◆ **Your instructions**:
The response must contain every line below in which "PHASES" appears.

◆ **The input**:
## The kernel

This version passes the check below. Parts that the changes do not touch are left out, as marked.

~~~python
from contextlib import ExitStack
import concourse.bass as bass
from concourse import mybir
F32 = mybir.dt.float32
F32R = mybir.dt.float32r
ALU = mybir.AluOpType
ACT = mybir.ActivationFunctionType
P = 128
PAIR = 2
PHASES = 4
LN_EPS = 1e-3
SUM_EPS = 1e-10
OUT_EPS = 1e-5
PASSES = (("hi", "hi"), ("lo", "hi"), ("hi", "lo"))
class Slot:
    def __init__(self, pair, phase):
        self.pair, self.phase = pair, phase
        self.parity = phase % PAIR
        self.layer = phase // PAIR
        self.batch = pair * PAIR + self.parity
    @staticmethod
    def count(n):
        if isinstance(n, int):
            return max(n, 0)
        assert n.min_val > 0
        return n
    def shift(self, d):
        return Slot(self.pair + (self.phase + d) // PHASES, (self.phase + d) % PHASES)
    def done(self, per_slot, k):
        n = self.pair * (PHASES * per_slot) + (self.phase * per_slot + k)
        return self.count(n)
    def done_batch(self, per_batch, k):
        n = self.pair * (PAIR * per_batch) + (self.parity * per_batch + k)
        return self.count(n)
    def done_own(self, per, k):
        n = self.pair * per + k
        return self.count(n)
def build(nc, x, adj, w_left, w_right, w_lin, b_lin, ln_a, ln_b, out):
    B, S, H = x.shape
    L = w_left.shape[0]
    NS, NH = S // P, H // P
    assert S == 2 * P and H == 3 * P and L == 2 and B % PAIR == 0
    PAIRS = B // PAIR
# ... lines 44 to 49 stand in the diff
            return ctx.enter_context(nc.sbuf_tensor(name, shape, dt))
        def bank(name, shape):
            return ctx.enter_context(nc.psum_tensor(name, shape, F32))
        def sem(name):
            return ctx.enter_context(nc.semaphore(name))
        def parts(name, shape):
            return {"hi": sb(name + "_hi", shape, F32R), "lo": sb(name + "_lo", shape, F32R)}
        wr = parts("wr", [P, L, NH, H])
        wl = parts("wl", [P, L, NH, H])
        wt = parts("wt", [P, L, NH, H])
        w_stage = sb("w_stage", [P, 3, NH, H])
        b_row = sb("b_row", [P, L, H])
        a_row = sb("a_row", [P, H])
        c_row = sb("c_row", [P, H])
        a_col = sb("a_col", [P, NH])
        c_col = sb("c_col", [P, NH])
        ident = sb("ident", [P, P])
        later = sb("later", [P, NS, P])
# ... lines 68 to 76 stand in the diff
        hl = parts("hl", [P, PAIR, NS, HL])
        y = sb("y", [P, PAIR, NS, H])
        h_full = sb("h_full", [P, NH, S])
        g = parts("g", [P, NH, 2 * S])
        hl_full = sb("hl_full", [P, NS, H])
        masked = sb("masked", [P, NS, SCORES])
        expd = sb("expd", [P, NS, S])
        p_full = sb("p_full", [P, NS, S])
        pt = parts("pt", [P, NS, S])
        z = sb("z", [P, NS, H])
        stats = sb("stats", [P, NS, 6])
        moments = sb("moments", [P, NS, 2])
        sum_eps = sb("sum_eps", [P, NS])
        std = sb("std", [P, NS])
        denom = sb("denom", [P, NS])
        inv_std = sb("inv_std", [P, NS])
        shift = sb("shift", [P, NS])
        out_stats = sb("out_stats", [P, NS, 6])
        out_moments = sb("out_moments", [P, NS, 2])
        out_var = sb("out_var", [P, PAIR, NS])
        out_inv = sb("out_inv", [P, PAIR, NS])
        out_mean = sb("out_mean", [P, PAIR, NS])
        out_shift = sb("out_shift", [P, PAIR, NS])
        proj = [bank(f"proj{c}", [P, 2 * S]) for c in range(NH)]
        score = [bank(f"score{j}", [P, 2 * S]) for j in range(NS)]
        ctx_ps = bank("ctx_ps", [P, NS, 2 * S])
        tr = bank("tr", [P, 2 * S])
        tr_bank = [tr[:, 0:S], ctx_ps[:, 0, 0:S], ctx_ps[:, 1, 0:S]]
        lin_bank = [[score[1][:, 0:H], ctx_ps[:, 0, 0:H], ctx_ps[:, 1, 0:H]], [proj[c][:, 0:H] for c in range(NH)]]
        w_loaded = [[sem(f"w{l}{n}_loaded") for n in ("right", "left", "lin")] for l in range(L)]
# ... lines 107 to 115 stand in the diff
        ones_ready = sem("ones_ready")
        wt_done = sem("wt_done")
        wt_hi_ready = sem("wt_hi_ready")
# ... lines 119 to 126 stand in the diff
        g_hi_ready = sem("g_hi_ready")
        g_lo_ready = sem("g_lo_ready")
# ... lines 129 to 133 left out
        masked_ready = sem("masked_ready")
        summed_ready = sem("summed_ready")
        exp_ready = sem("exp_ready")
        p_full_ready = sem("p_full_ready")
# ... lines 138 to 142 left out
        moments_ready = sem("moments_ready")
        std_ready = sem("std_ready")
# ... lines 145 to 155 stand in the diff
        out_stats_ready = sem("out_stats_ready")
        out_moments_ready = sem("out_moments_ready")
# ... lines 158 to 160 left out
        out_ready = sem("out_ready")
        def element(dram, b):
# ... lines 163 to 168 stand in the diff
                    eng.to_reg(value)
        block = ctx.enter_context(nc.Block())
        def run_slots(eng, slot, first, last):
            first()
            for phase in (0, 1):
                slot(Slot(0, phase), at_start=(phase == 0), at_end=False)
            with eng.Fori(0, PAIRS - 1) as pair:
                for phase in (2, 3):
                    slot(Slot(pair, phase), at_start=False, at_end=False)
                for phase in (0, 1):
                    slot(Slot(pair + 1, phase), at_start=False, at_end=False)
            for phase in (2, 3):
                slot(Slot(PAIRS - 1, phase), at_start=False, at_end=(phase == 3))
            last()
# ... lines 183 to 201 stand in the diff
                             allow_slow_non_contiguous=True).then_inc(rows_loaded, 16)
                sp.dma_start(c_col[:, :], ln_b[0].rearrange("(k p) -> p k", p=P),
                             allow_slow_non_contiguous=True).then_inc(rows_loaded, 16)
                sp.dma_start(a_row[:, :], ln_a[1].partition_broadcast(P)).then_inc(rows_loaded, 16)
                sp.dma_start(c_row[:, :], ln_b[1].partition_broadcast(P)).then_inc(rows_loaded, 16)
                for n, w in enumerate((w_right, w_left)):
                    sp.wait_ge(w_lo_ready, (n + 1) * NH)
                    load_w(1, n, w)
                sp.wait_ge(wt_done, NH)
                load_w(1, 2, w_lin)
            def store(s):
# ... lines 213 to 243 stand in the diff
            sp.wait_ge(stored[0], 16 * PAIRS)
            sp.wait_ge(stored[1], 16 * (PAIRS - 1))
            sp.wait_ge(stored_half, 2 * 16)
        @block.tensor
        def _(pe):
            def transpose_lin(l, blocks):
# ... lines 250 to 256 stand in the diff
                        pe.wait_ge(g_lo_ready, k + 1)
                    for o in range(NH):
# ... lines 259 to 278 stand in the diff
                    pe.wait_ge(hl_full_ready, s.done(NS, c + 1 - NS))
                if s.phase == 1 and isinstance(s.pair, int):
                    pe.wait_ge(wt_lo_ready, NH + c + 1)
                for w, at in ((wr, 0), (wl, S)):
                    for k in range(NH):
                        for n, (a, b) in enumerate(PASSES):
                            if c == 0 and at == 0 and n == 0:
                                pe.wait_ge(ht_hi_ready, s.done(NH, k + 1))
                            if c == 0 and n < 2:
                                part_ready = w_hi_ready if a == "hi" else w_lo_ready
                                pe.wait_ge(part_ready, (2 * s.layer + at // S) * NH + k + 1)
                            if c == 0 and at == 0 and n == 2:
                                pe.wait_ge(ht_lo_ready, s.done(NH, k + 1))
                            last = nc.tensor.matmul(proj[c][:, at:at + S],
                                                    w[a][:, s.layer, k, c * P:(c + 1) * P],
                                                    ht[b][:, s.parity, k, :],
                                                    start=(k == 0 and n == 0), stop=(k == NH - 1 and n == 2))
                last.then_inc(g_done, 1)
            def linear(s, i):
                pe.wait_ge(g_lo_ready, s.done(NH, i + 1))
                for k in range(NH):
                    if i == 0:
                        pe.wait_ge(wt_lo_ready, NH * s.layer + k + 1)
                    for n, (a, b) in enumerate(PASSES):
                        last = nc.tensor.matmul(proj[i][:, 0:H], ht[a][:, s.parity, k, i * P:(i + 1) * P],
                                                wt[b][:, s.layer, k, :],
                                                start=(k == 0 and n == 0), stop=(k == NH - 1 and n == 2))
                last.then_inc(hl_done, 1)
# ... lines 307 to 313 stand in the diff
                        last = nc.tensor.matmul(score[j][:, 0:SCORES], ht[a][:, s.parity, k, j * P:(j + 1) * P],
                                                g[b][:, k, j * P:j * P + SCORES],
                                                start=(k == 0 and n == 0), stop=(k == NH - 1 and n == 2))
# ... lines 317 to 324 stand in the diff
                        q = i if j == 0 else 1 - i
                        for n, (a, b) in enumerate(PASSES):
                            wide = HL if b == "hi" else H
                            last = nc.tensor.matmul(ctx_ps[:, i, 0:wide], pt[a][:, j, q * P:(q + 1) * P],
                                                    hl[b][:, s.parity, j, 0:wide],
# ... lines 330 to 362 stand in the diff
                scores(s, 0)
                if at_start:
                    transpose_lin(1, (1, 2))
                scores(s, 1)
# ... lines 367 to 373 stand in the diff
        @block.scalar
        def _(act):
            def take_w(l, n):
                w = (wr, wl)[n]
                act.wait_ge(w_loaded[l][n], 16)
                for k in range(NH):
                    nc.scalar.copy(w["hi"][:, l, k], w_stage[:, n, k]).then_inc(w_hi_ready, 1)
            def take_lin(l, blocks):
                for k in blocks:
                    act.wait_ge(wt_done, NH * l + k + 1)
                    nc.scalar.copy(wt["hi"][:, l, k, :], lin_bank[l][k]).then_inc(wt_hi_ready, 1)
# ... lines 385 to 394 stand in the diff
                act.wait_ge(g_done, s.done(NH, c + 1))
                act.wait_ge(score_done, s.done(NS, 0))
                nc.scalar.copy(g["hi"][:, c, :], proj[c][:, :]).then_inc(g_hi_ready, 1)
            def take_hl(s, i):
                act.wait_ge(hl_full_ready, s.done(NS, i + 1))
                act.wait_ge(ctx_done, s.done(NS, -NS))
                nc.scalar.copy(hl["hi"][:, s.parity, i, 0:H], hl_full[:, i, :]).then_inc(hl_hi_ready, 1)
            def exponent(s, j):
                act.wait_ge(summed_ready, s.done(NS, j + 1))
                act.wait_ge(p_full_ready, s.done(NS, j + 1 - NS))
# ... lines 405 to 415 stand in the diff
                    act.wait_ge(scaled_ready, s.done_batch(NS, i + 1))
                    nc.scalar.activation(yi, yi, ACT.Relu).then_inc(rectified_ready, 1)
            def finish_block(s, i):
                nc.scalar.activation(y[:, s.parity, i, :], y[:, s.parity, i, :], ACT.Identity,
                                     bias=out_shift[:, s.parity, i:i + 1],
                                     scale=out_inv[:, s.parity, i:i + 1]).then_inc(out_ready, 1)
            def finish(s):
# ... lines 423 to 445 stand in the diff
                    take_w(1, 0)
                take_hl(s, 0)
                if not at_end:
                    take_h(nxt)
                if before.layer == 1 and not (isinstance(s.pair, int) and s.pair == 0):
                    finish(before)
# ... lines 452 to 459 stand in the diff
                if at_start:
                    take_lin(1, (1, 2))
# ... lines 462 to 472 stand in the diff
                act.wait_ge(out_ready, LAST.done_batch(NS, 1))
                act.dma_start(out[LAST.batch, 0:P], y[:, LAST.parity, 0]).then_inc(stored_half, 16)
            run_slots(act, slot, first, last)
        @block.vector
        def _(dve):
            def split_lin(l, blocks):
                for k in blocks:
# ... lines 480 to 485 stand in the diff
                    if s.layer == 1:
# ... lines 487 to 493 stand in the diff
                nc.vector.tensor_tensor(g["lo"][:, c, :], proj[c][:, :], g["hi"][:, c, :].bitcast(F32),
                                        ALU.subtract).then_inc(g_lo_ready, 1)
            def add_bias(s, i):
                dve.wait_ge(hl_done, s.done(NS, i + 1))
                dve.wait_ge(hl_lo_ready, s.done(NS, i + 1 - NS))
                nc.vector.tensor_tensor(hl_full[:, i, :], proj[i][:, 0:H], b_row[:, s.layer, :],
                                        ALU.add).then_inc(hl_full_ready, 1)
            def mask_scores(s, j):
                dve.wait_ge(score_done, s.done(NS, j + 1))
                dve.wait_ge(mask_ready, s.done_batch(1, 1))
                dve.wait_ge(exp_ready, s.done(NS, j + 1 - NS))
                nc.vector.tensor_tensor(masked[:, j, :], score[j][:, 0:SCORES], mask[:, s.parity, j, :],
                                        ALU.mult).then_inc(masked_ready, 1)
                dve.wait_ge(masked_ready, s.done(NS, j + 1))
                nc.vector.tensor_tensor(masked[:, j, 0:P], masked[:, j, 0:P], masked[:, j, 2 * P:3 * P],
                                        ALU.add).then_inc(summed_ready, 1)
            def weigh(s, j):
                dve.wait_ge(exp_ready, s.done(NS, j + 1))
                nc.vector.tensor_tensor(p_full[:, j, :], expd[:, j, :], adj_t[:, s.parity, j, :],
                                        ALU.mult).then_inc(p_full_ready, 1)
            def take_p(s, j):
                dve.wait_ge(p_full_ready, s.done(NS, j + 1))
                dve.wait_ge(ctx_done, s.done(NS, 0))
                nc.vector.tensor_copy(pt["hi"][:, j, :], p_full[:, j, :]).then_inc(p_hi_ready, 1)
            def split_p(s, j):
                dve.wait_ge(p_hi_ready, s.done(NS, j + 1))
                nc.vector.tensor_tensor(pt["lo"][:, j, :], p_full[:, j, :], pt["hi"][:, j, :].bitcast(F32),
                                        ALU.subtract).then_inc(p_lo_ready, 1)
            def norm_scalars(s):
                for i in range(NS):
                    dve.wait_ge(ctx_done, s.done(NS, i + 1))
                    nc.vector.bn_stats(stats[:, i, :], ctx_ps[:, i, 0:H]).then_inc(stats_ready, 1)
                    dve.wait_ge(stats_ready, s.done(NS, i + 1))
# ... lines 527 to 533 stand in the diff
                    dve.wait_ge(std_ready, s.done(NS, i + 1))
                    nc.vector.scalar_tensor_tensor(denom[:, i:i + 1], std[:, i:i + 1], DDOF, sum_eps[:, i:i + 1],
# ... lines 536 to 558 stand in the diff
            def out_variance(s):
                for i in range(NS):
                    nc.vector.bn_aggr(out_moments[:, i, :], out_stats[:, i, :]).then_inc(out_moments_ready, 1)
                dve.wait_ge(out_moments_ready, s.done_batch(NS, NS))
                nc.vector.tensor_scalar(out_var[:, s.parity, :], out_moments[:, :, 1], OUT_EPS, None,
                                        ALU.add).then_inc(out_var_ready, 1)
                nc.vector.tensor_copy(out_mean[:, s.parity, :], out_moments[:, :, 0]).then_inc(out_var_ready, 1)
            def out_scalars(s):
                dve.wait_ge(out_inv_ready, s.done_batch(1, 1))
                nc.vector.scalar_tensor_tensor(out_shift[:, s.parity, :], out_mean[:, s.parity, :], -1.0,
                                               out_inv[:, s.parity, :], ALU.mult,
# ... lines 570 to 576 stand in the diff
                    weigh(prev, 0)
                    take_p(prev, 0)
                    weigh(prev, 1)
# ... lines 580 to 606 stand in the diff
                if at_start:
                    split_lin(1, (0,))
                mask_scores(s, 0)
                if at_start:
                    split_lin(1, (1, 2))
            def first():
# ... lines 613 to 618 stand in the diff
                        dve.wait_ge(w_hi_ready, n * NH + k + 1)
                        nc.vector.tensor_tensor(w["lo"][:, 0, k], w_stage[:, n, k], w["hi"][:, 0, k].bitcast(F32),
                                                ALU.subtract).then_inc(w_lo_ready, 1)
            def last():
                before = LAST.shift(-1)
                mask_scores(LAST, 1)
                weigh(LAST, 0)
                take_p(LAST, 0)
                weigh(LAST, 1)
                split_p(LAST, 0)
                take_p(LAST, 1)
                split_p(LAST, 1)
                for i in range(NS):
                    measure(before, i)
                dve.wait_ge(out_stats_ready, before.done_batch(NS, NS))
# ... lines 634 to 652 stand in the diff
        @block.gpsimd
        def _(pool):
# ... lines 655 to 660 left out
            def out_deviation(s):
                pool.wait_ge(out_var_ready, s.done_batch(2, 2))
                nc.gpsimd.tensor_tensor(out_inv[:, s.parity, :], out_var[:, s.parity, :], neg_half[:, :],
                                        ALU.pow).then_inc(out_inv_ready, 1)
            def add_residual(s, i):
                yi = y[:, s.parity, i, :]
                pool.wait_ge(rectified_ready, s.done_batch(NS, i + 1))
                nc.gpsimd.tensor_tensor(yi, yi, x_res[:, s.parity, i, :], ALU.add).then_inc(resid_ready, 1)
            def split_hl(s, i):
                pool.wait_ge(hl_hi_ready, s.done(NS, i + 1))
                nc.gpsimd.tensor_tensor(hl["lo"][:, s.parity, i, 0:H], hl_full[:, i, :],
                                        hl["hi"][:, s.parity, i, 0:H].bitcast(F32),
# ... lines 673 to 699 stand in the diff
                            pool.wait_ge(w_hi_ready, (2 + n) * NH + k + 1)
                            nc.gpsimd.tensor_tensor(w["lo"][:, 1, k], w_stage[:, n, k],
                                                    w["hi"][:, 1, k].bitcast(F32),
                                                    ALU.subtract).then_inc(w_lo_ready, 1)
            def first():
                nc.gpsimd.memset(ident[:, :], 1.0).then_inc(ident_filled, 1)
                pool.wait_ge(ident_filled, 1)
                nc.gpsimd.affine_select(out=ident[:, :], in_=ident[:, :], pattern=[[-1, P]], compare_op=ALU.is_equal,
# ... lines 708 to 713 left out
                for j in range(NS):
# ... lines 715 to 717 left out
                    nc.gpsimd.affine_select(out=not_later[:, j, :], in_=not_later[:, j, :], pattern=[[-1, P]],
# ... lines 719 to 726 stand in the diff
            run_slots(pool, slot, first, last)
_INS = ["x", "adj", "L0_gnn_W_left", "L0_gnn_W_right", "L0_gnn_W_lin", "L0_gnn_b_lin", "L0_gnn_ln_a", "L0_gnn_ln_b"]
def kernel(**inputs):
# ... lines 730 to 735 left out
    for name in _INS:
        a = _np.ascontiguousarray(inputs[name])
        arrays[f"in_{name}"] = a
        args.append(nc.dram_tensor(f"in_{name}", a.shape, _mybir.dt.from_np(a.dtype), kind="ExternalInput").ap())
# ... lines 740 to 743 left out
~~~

◆ **Final answer**:
PHASES = 4
        return Slot(self.pair + (self.phase + d) // PHASES, (self.phase + d) % PHASES)
        n = self.pair * (PHASES * per_slot) + (self.phase * per_slot + k)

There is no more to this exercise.